2014/9/3    热度:304   

本文讨论天台佛学的止观学说中,思想与实践的独特关系。止观学说与主客体认识论不同,它有一个不起思量分别的实际精神过程。作者从语音分析、时间观等角度,探讨了“止观”、“实相”、“圆融三谛”、“一念三千”等佛学思想的内涵。
  一
  思的实践性是当代哲学十分关注的一个问题。这个话题的兴起,很大程度上是因为人们日益意识到现代思想中实践性的丢失。在现代的意义上,一般将实践性归之于“行”,而以“思”为“行”的某种前提、指南或准备性阶段。这种思行分离的情况深深地植根在整个二元论的形而上学传统之中。该传统所造成的心与物,本质与现象的绝对分离,已经彻底地渗透到了人类的整个语言、文化甚至行为之中。当思与行分离时,思维总是在现存事物之外或之上暂时性地与某种“真理”取得联系,而不是真正处在与实践的关系之中。这就是思的实践性的丢失。人们可以问道:如果思维运动自身不具备实践性,如果运思的方式和方向总是指向现存事物背后的虚无,那么思想与实践的关系怎样产生、怎样作用呢?

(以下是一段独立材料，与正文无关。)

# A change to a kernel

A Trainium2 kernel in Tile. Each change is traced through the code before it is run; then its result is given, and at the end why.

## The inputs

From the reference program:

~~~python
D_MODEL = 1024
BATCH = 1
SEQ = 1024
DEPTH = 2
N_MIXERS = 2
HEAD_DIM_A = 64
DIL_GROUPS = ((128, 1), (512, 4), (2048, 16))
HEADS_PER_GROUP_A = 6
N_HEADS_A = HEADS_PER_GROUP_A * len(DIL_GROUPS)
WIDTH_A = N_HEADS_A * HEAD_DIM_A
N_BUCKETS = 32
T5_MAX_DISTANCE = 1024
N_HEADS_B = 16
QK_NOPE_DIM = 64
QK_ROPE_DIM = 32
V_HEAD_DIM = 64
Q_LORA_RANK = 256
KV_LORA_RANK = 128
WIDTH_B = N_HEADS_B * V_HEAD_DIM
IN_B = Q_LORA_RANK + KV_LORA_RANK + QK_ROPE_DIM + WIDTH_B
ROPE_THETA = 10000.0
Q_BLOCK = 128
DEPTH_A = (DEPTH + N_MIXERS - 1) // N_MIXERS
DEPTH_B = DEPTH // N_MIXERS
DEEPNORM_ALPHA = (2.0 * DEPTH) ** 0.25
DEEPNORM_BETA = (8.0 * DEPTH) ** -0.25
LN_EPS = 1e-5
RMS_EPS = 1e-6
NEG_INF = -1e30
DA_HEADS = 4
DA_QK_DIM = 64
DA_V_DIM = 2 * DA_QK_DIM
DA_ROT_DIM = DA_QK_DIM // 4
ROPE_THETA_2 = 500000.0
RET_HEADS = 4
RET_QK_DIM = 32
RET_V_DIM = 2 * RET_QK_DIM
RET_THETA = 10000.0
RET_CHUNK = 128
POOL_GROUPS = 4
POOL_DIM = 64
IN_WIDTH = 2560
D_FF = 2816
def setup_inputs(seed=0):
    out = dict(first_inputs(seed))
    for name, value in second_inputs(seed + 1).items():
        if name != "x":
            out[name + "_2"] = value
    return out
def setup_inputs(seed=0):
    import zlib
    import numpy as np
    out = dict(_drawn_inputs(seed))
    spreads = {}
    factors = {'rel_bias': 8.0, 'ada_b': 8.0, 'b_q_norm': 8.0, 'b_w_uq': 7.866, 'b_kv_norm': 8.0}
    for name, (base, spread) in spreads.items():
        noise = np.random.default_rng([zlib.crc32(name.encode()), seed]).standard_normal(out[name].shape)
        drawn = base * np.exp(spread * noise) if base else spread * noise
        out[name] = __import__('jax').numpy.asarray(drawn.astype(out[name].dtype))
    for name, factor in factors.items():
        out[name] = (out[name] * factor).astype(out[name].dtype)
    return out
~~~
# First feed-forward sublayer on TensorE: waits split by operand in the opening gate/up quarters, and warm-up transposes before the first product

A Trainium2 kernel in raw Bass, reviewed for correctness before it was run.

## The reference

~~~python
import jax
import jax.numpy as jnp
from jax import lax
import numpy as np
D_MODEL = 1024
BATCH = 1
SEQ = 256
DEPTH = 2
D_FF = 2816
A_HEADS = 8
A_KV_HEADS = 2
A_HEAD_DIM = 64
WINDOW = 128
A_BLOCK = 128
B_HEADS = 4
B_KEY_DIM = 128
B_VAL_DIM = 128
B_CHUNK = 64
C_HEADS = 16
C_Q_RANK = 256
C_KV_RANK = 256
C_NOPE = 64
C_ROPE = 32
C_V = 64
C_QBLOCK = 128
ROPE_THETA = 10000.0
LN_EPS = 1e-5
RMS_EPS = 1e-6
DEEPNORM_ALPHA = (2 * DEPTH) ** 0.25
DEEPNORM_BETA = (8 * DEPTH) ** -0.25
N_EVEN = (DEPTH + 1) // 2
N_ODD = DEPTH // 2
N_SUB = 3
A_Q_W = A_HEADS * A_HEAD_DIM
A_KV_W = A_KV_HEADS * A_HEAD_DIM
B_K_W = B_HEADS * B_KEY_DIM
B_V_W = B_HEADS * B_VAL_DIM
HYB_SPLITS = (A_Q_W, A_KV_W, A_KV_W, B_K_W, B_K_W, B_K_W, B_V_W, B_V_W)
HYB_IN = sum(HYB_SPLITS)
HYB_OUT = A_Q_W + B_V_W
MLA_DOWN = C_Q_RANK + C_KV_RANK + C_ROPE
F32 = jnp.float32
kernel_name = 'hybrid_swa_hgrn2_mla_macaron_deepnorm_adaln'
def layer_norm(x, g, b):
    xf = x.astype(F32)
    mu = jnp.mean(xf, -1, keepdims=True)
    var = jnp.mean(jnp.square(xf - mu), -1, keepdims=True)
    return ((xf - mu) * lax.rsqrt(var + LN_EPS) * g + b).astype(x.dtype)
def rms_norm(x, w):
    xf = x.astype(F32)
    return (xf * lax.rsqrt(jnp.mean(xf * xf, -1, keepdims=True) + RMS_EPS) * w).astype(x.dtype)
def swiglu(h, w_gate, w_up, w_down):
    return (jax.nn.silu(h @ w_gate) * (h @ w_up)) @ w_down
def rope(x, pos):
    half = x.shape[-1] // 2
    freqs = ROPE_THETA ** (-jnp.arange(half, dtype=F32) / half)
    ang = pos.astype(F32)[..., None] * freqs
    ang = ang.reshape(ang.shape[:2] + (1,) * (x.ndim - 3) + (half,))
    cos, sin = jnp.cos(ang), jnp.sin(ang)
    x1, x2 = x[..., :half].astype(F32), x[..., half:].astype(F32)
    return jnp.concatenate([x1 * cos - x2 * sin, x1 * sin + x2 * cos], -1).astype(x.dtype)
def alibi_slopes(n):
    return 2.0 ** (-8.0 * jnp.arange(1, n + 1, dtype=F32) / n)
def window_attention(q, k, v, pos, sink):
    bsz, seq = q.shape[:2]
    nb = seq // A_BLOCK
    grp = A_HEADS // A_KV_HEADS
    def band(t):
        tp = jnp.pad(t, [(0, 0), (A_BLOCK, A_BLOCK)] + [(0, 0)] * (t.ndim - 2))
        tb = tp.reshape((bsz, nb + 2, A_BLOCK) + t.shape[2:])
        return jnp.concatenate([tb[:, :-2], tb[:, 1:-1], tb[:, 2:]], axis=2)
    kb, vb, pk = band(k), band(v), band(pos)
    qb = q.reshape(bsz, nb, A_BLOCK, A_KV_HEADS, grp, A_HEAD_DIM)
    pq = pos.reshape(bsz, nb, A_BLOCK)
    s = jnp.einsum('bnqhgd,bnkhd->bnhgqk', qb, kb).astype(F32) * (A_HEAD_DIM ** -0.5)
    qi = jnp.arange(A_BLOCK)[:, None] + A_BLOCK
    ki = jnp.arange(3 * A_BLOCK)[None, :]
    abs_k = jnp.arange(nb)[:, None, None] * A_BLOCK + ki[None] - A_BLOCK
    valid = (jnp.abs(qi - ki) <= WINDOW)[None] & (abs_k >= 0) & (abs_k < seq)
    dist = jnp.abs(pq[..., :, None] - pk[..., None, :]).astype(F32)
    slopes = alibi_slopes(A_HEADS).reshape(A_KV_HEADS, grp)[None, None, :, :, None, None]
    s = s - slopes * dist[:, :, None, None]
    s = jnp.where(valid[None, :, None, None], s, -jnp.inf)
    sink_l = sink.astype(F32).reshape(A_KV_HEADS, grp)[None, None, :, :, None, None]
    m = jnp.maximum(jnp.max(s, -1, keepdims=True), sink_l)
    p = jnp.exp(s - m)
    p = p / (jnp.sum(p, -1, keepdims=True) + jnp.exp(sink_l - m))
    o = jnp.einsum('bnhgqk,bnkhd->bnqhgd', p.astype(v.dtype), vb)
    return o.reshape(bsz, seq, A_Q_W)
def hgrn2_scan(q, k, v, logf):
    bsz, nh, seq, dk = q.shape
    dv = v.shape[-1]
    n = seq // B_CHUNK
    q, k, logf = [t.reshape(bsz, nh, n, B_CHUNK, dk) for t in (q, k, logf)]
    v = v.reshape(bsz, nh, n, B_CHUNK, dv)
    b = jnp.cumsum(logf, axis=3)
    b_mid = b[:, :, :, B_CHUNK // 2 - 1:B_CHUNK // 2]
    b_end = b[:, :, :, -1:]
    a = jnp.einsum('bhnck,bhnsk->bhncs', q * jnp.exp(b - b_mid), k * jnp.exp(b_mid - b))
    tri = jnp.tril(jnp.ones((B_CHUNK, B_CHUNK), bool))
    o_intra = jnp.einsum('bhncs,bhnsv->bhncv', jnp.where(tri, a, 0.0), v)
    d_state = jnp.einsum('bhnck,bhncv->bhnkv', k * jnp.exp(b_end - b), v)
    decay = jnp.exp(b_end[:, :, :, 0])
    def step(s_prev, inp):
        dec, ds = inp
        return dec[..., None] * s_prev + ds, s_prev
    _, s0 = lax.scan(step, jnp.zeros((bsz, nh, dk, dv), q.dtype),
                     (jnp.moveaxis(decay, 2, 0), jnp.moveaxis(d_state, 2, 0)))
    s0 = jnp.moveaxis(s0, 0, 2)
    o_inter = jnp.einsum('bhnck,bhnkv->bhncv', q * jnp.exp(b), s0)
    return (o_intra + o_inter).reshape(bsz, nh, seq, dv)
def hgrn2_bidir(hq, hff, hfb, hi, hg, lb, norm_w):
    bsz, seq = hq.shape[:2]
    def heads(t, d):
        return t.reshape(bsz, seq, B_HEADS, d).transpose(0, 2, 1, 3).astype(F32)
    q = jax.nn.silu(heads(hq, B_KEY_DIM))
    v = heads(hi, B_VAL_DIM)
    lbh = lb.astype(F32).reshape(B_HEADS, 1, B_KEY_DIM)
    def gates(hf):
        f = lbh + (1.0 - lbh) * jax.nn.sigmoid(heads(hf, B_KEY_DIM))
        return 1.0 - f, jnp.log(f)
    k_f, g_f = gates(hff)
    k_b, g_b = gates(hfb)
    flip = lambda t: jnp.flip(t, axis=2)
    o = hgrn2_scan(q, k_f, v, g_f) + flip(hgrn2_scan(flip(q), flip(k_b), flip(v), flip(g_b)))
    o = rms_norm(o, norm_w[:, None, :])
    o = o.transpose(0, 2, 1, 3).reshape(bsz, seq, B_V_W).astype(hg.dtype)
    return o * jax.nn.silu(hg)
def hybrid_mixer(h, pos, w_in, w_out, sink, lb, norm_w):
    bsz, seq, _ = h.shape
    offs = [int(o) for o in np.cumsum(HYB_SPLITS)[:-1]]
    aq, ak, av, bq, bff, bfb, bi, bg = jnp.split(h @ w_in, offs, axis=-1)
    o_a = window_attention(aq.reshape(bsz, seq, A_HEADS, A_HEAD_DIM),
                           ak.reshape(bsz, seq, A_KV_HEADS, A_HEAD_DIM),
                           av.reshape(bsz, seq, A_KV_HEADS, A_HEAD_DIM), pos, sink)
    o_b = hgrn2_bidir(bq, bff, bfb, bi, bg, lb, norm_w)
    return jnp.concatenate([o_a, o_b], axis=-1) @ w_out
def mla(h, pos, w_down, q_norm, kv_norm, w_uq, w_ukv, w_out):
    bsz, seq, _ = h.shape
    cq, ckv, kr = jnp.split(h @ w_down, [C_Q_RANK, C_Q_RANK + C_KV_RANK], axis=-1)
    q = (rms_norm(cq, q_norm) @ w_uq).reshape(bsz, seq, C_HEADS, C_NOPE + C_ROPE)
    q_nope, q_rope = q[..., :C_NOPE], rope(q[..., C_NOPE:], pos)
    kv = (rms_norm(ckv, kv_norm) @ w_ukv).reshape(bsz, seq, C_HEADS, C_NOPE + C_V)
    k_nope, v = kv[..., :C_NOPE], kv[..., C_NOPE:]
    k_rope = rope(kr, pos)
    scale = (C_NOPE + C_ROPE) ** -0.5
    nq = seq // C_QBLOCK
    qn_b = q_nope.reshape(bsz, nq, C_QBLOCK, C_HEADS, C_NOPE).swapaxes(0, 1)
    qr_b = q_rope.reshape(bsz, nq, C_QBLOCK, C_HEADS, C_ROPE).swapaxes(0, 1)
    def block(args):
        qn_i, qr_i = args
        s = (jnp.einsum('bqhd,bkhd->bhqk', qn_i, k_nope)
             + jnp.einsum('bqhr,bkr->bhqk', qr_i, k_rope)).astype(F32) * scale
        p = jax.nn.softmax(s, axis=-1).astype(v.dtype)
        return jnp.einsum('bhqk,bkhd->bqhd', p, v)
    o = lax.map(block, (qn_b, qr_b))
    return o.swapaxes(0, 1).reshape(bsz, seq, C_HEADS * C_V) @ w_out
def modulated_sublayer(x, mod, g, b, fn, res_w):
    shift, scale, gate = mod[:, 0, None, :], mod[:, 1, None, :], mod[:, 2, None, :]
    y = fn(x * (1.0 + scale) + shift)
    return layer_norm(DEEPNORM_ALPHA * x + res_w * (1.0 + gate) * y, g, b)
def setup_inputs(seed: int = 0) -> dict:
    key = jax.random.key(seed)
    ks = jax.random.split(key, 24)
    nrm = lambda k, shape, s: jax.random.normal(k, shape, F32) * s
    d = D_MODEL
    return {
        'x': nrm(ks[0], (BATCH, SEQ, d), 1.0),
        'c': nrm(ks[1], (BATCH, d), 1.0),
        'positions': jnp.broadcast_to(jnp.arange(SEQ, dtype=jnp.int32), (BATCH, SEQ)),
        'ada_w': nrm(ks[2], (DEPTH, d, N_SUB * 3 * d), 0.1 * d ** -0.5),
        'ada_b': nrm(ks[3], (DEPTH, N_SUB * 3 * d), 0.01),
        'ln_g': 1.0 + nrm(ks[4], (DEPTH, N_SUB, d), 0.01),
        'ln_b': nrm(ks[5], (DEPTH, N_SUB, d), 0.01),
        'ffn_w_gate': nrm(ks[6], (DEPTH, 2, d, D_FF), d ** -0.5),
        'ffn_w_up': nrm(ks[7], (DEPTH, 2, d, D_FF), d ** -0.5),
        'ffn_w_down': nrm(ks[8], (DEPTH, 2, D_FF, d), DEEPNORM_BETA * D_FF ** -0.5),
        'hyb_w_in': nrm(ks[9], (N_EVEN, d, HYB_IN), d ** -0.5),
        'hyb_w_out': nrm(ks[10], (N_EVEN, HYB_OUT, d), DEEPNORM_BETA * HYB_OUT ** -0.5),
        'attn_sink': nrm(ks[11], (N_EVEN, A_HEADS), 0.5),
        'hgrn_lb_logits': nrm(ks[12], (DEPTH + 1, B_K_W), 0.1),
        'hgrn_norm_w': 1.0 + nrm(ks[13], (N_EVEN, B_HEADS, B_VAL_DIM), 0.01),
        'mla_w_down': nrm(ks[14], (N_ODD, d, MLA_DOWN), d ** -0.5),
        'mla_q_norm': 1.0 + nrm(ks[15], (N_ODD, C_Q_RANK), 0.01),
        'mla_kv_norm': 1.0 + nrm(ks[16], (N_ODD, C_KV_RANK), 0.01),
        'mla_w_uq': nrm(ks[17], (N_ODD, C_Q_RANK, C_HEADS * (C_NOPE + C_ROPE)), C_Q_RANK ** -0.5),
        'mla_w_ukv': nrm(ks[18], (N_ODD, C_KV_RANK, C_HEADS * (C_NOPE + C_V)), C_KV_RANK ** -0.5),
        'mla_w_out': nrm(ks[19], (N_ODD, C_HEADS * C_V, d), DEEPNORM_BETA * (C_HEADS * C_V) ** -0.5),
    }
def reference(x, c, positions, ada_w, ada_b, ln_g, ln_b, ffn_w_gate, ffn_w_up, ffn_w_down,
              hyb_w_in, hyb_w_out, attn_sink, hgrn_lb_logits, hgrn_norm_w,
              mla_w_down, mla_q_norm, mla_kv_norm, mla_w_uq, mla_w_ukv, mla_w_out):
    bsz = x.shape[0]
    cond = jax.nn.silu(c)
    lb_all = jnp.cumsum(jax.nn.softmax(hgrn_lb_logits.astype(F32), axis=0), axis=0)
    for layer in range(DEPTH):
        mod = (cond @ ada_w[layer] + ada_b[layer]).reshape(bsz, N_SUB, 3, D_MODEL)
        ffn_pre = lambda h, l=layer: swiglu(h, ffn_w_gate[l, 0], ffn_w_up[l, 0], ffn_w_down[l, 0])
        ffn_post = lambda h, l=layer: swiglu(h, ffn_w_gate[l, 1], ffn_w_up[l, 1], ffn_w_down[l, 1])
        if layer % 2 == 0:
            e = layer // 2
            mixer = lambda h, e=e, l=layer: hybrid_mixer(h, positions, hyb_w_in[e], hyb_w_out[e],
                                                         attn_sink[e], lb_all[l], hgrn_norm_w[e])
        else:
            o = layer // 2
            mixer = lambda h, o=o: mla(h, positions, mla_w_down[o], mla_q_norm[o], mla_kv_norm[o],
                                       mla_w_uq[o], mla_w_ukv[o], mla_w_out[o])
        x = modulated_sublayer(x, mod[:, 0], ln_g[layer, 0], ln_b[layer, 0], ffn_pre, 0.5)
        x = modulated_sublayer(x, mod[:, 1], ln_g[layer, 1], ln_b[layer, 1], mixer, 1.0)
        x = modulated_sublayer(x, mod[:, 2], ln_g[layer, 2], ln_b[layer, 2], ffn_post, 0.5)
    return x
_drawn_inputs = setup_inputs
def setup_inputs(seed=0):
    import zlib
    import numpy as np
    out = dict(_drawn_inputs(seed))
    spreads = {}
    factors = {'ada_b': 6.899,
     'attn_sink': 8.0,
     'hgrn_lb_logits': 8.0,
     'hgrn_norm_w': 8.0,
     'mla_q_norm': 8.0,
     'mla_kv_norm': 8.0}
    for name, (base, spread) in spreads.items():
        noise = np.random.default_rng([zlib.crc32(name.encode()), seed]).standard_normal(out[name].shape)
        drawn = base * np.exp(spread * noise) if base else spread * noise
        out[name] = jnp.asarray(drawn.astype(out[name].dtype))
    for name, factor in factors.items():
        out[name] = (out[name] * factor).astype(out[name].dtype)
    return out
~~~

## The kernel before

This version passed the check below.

  当亚里士多德使用实践一词时,该词与一般的“行为”、“行动”等词的区别是明显的。亚里士多德将伦理学和政治学称为“实践的科学”。这里十分重要的是,实践是属于人的,对人具有内在性。其中思的实践性表现在,唯有理性和智慧可以使人知道胆怯和鲁莽都不是勇敢,但勇敢却不是通过知道何谓勇敢来达到的,它只能通过实践,比如说士兵通过作战才能达到。值得注意的是,这种意义上的实践,与在外界目的、规范和途径限制下的行为或行动有区别,实践的内涵,很像中国古人描述的那种当看见婴儿掉到井里就不假思索地纵身去拉住的行为。在这种情况下,思与行无法分离成两个在时空中相互独立的阶段。这种与行合而为一的思,古人称之为恻隐之心,表现了实践的自由和舒展。但思定而后动的思,却总是使人产生倦怠、焦虑和烦恼。现代哲学注意到,语言中实践一词逐渐变为行动、行为、活动的同义词的过程,正是实践性丧失的过程。从叔本华、尼采到萨特、海德格尔,都表现了想重新将心灵导向自由实践的努力。然而,在根深蒂固的视觉中心、逻各斯中心和二元论的传统中,这样的努力却未免有点像想用内力来改变系统的运动状态,诸家学说,要么是构造了一幅浪漫的理想图景,要么是通过否定式分析而指向虚无,思想终于没有达到与自为的行动合一,即没有达到它的实践性。
  二
  在现代思维中,人们很容易将天台佛学中的“止观”二字先作某种分离,即将“止”解释为与静修等活动有关的“实践”,而将“观”解释为与思维有关的智慧和洞察。分离之后,所谓二者的统一、圆融从何谈起呢?它们在何地、以何形式、统一为何物呢?这样的问题即使勉强有了答案,这答案中缺少的也不仅仅是一幅图像,而是缺少一个实际的精神过程,因为这个精神过程正好不同于我们以自己的方式做解释的过程。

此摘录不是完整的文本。